As summer progresses, many flowers will soon be going to seed, but not all that smells pleasant and looks pretty should be allowed to propagate.
White sweetclover -- a very tall, branching legume, that grows erect -- is one such species that Kenai Peninsula residents should be on the lookout for.
"It's everywhere else in the state, but there are only a few areas with it here, so we have the opportunity to reduce its spread and eradicate it," said Janice Chumley, an integrated pest management technician with the UAF Cooperative Extension Service office in Soldotna.
Chumley spoke about white sweetclover this past week during a Kenai Peninsula Borough Assembly meeting in an effort to work toward getting the Department of Transportation to consider a reliable mowing schedule to stop the spread of this species.
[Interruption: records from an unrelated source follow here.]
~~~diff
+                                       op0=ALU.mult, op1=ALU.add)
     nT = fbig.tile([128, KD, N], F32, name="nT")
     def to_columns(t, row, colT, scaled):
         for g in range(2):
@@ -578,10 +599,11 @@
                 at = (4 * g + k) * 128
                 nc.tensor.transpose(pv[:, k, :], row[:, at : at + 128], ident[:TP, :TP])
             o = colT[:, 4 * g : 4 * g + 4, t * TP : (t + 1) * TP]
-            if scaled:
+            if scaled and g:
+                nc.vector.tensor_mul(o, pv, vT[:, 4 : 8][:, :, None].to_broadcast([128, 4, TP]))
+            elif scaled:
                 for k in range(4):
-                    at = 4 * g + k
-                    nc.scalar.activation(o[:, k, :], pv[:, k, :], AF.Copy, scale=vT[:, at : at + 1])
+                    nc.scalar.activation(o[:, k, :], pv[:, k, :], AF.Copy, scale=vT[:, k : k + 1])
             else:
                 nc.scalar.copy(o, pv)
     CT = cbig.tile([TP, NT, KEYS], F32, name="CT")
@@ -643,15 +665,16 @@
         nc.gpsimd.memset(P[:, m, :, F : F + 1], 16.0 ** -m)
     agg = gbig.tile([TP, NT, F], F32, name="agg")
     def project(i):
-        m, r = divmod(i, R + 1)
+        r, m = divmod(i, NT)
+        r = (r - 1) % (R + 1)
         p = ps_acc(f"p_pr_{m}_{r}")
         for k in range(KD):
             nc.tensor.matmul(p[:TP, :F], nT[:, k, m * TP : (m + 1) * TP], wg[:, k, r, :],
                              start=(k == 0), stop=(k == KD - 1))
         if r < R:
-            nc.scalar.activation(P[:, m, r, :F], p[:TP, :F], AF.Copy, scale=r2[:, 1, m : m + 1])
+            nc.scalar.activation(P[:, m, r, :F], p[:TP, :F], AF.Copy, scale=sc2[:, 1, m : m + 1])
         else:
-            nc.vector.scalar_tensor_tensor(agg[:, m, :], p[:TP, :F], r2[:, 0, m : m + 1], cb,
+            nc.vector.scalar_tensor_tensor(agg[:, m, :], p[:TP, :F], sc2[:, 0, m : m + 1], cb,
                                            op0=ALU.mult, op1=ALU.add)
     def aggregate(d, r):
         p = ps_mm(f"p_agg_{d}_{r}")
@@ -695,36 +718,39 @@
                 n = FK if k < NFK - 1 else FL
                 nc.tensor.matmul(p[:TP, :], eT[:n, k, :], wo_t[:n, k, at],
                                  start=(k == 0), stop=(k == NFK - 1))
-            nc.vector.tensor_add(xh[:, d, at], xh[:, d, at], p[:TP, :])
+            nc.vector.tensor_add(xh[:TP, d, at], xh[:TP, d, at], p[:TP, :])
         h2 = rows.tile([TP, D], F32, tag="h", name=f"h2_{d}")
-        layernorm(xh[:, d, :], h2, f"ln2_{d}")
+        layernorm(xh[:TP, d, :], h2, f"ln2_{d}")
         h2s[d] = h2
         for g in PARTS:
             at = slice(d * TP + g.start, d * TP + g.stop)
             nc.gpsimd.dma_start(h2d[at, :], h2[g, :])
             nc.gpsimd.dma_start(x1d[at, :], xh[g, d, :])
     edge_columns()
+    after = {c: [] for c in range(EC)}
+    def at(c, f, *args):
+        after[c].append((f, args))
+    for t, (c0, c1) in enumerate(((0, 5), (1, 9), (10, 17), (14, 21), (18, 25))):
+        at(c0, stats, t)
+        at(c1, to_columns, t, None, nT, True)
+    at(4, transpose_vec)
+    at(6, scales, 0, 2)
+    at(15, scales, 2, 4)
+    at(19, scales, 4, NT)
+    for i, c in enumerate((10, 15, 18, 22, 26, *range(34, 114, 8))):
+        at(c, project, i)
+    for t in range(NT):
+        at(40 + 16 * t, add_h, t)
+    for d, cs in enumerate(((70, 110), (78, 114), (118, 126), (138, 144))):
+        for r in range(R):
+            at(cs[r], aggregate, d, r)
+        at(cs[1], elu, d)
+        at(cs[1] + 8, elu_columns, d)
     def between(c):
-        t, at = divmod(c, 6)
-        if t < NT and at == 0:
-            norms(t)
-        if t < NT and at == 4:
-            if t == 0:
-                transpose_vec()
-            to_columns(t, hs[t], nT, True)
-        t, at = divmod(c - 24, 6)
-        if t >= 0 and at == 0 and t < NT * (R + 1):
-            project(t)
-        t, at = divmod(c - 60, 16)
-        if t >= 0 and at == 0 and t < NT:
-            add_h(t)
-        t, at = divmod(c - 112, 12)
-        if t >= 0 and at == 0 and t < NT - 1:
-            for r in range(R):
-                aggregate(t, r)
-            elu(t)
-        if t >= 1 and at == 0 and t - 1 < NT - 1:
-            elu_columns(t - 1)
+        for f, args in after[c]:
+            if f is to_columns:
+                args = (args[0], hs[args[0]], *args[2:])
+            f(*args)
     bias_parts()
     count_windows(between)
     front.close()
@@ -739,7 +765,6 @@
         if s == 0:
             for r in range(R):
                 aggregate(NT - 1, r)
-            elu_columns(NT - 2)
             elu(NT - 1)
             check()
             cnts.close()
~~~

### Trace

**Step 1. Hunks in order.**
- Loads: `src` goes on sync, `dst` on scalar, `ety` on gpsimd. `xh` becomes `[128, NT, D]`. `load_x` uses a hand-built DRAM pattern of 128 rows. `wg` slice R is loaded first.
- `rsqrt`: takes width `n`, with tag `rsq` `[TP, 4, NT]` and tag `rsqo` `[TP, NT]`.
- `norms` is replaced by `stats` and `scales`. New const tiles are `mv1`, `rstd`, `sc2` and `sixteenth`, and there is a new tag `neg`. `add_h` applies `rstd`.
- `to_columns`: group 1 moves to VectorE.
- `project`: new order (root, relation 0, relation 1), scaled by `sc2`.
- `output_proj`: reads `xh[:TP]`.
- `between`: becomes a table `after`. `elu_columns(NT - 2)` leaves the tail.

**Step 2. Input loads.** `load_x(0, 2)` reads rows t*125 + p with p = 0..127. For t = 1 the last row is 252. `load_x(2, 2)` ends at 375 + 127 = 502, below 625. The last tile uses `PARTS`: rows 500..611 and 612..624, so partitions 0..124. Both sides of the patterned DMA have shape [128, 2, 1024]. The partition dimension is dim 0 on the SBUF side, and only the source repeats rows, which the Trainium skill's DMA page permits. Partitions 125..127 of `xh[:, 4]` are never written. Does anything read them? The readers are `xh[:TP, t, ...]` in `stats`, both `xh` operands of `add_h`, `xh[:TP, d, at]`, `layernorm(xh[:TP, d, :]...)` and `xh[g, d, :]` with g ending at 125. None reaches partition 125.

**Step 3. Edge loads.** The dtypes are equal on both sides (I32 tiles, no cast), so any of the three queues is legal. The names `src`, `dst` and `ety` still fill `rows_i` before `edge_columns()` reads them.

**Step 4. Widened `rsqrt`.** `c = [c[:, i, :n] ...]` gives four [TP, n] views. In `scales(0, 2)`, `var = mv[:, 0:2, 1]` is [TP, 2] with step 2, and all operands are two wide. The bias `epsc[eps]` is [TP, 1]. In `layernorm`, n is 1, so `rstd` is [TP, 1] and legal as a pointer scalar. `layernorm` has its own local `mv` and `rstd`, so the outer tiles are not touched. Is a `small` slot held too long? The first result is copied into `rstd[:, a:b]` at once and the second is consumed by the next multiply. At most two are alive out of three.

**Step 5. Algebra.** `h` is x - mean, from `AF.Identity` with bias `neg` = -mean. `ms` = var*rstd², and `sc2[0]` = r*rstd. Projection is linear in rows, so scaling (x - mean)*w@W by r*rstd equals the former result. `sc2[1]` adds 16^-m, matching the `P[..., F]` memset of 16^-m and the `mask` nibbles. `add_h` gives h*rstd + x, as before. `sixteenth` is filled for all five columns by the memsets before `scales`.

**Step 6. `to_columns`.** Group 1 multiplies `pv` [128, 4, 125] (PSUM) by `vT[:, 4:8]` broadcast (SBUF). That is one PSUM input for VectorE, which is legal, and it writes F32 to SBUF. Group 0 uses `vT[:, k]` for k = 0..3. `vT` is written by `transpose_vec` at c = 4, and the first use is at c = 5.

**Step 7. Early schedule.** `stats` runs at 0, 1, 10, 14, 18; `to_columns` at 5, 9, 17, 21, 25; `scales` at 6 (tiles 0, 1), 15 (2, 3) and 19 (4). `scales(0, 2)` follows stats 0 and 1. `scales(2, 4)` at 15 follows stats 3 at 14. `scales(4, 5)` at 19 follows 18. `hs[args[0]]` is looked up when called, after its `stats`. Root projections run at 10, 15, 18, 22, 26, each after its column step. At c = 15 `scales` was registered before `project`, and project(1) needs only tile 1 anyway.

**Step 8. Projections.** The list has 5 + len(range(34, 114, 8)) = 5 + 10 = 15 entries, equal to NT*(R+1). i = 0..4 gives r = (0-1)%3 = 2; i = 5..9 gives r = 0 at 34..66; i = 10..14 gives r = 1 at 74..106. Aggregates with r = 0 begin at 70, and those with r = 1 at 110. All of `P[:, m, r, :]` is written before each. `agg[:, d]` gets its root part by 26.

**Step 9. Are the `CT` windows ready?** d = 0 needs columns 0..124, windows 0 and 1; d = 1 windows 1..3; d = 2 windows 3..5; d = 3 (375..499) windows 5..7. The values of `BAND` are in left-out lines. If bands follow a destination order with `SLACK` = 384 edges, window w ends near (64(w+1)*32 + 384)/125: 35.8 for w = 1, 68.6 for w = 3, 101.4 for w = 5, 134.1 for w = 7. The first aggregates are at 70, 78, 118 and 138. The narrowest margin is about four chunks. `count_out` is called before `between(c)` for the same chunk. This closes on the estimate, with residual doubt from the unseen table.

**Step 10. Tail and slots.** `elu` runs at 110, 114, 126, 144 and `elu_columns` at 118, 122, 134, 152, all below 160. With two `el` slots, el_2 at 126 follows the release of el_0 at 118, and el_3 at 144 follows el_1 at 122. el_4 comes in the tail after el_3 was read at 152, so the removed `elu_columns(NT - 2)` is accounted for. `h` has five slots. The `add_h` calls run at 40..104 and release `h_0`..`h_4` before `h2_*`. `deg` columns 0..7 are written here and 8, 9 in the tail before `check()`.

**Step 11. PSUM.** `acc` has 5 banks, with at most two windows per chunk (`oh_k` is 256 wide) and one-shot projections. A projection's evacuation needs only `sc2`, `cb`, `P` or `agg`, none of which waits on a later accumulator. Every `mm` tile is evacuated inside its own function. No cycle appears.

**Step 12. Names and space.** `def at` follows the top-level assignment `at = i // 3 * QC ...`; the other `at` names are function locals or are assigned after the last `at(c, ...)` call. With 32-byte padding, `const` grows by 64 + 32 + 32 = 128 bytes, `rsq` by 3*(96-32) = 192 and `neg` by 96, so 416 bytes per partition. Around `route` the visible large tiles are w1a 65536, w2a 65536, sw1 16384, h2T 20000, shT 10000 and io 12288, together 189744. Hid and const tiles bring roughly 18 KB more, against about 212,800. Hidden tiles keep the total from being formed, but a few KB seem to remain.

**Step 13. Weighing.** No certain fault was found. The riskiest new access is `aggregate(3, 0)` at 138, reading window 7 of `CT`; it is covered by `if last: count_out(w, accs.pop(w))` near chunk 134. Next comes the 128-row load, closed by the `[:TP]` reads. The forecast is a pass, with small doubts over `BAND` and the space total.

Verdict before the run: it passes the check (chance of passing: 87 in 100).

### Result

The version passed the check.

"This plant is moving rapidly up the Turnagain Arm and poised to head this way, so if they mowed before seeding we could be ahead of the problem," she said.
However, residents and visitors can also keep a wary eye for this species, since it is fairly easy to identify. White sweetclover can grow to be five feet tall, but Chumley said at this time of year plants would likely be between 18 and 24 inches tall.
"It looks like a member of the pea family. It's pretty and smells good, but it's not all you want to see," she said.
With the ability to produce 350,000 seeds, capable of remaining viable for 81 years, this plant has the potential to take over an area quickly.
"In the weed world, quicker is better, and sweetclover is an aggressive spreader that can crowd out everything. It'll overtop and shade native species so they don't have a chance," she said.
This in turn affects the entire ecosystem, since insects, juvenile fish and birds that use native vegetation often find white sweetclover a poor substitute for their individual needs.
In the Interior and Southeast portions of the state, white sweetclover has already taken over along roadsides in numerous locations, as well as along the banks of several rivers including the Nenana, the Tanana and the Stikine.
On the Kenai Peninsula, sweetclover has only been seen in isolated pockets, such as along the Anchor River, in Seward along the railroad tracks and in Cooper Landing along a roadside very near the Kenai River. Fortunately, it was quickly eradicated from these areas.
"Sweetclover responds well to pulling and mowing," Chumley said, as opposed to dandelions and other more aggressive species which can still seed even after their head is picked or cut.
However, since white sweetclover seeds can last so long in the environment, sites where it has been identified in the past should continued to be monitored after its removal.